Boras was the agent for Bonds and A-Rod at the time of those deals, and you can see how he is positioning Ramirez for this offseason. The most he will concede on the messy divorce from Boston was that Ramirez was uncomfortable in the environment and that “there were internal issues that were a concern.”

There is great anger in the industry over what amounted to a sit-down strike by Ramirez in Boston. If you can dial a phone, it is not all that difficult to reach team executives who say the malcontent antics went too far this year and will damage the number of teams and dollars Ramirez can expect this offseason. Boras has heard the buzz. He just dismisses it as rhetoric.

Boras’ reasoning essentially is: If Bonds could get five years when he refused to play for anyone at that time except San Francisco, and if Alex Rodriguez can get a 10-year deal after failing in yet another postseason, then why should Ramirez not be able to get a six-year deal to age 42? His reputation has been harmed, but he is still way more liked within his clubhouse than Bonds ever was; maybe A-Rod, too.
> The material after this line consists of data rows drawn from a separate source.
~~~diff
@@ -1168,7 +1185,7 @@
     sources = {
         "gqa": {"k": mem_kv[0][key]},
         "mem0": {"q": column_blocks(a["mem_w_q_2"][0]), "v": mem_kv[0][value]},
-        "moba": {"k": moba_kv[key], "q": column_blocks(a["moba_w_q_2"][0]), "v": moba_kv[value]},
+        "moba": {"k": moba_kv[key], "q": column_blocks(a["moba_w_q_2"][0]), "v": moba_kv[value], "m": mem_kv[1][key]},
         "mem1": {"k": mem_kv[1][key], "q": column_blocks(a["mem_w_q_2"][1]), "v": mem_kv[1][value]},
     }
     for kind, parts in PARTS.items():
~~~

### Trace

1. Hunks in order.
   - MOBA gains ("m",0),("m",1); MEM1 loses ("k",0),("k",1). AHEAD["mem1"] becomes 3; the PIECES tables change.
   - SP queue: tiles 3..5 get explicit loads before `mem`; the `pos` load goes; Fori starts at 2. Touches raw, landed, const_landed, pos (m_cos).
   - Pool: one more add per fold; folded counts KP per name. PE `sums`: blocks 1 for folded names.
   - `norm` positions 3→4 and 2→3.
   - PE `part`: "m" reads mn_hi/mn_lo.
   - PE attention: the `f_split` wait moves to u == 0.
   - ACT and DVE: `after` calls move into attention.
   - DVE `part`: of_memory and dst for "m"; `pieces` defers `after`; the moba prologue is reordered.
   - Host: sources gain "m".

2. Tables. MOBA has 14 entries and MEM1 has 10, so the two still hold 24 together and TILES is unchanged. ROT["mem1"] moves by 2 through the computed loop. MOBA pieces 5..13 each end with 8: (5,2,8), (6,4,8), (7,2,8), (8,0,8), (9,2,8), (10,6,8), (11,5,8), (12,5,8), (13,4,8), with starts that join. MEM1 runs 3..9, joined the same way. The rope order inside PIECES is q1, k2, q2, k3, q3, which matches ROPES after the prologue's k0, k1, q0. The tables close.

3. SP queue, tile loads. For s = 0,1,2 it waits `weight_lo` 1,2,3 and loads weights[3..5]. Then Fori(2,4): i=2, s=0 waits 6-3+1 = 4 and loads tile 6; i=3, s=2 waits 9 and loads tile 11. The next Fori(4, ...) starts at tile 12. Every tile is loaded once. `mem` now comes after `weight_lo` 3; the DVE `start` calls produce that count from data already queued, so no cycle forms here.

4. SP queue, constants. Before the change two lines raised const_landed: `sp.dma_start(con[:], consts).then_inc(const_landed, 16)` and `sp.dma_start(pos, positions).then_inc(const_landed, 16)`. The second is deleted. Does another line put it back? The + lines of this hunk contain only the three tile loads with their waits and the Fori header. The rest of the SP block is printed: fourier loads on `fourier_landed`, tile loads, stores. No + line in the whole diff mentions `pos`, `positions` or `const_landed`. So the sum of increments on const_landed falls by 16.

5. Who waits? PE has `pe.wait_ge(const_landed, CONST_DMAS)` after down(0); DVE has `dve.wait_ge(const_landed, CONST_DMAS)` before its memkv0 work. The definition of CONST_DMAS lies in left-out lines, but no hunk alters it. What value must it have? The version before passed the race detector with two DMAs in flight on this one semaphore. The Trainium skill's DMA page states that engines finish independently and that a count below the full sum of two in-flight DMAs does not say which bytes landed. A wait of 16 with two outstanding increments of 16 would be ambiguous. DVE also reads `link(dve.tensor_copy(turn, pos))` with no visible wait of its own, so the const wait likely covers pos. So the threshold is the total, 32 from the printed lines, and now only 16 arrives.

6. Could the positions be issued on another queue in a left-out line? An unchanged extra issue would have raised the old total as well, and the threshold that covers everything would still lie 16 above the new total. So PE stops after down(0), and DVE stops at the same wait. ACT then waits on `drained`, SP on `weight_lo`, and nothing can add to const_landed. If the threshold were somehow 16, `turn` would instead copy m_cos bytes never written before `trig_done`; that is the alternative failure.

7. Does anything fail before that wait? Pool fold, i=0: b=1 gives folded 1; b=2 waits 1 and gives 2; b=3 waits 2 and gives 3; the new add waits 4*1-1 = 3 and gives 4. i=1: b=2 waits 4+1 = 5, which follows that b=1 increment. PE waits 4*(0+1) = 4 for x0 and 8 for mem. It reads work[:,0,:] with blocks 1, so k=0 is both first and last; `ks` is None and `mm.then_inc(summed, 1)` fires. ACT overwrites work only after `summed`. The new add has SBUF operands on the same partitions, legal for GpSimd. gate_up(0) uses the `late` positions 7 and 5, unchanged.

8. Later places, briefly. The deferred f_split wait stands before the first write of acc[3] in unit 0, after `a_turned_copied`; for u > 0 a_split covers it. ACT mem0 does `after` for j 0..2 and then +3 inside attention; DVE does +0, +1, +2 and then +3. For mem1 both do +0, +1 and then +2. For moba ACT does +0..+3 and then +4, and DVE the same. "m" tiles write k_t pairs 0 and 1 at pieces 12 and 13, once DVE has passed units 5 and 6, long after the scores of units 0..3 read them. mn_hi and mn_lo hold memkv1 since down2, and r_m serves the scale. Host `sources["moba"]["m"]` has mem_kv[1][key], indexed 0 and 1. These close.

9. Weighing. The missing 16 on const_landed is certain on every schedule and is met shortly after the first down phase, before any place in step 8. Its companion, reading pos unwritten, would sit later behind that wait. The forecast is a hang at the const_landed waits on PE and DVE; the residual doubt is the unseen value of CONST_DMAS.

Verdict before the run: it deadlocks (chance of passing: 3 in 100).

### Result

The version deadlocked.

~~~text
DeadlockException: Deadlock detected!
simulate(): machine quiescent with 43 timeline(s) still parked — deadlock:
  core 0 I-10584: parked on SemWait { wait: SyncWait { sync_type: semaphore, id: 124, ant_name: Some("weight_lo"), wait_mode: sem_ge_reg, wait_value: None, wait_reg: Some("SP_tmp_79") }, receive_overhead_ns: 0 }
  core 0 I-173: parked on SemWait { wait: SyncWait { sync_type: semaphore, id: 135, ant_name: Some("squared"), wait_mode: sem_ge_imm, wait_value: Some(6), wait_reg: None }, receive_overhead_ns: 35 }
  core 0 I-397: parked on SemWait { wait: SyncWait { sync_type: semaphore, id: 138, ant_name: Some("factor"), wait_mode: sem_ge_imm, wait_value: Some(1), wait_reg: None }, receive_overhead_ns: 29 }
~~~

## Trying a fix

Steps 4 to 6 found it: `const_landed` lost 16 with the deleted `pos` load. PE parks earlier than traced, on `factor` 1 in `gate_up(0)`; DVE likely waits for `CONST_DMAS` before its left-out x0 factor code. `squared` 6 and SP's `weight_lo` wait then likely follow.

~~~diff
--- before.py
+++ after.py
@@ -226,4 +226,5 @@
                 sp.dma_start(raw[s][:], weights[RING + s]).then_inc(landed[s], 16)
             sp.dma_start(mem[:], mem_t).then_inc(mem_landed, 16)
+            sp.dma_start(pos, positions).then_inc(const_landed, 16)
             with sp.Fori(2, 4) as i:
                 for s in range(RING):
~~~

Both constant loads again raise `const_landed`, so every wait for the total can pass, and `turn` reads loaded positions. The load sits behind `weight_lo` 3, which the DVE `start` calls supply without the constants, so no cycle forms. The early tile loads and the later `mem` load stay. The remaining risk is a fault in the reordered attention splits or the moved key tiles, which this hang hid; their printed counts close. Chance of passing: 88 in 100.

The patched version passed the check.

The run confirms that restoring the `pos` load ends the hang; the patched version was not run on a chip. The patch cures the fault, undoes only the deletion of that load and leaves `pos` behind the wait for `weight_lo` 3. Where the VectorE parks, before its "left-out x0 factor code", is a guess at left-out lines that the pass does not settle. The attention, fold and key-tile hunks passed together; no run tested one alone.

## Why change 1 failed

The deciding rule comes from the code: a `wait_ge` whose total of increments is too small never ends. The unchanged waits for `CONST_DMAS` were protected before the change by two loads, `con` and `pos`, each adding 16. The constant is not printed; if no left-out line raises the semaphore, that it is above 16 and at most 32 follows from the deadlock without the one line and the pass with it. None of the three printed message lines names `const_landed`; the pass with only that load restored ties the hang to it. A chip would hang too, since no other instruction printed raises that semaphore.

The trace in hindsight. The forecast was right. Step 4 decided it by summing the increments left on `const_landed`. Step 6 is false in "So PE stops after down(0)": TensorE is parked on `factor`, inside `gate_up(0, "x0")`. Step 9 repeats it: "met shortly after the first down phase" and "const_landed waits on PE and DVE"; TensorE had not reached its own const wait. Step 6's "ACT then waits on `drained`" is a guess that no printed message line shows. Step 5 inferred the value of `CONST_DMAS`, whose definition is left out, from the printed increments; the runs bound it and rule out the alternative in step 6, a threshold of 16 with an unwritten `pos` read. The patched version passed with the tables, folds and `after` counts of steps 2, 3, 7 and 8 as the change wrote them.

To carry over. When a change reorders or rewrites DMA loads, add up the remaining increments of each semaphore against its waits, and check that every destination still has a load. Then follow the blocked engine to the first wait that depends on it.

“Owners are going to look at the totality of circumstances,” Boras said. “Owners are going to look at his contribution, his performance, the economic growth of the franchise [while Manny was in Boston, now L.A.] and the rare ability to have in the fold a franchise player.”

The Red Sox won with Manny. Now he has almost single-handedly carried the Dodgers to the NLCS and been the central figure in a Southern California love-fest. It is this smiling, media-friendly, teammate-supporting, big-game monster version that Boras will attempt to sell. It will sicken most baseball fans and executives who want Manny punished for his ugly Boston exit.

But you learn not to bet against Boras in the offseason, not when he has Bonds to tie him to a precedent for getting Manny his money.